Your task:
Check each line of the entries below for the word "POOLq", then state how many lines have it and nothing more.

· · · ·

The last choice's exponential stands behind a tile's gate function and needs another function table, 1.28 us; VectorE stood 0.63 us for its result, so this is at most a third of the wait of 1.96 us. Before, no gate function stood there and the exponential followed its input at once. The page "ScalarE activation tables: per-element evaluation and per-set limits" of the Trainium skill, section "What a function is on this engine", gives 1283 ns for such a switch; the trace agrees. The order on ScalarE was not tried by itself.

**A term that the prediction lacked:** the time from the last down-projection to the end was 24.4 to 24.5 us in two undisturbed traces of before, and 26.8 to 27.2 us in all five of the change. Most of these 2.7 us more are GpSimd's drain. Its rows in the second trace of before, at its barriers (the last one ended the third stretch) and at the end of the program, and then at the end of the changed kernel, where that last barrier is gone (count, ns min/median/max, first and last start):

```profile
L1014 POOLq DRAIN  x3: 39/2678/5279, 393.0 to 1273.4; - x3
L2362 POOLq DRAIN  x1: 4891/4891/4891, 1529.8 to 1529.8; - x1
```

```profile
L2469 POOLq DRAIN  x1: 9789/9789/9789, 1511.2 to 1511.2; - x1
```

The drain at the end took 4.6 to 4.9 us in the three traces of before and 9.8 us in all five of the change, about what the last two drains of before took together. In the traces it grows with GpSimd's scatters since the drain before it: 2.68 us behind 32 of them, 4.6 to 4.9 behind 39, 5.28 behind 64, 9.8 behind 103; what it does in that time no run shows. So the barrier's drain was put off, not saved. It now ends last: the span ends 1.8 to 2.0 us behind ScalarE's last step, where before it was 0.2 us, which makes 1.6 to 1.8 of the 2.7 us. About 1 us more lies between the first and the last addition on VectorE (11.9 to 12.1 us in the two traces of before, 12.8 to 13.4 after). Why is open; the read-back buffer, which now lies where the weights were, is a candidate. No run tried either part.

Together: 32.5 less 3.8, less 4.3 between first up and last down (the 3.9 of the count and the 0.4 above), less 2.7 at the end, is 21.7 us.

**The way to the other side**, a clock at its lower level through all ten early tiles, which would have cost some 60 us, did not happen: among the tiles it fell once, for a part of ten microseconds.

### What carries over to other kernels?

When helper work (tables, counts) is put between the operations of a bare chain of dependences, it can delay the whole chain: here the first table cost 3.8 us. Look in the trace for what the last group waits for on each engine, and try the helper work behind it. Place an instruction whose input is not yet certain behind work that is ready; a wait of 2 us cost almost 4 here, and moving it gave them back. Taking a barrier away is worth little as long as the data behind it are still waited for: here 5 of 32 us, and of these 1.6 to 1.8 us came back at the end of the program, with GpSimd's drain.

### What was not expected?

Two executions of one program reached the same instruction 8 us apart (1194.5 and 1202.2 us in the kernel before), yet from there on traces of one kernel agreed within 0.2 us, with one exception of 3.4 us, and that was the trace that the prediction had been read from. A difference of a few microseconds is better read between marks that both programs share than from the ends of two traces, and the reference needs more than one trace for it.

· · · ·

Solved exercise:
3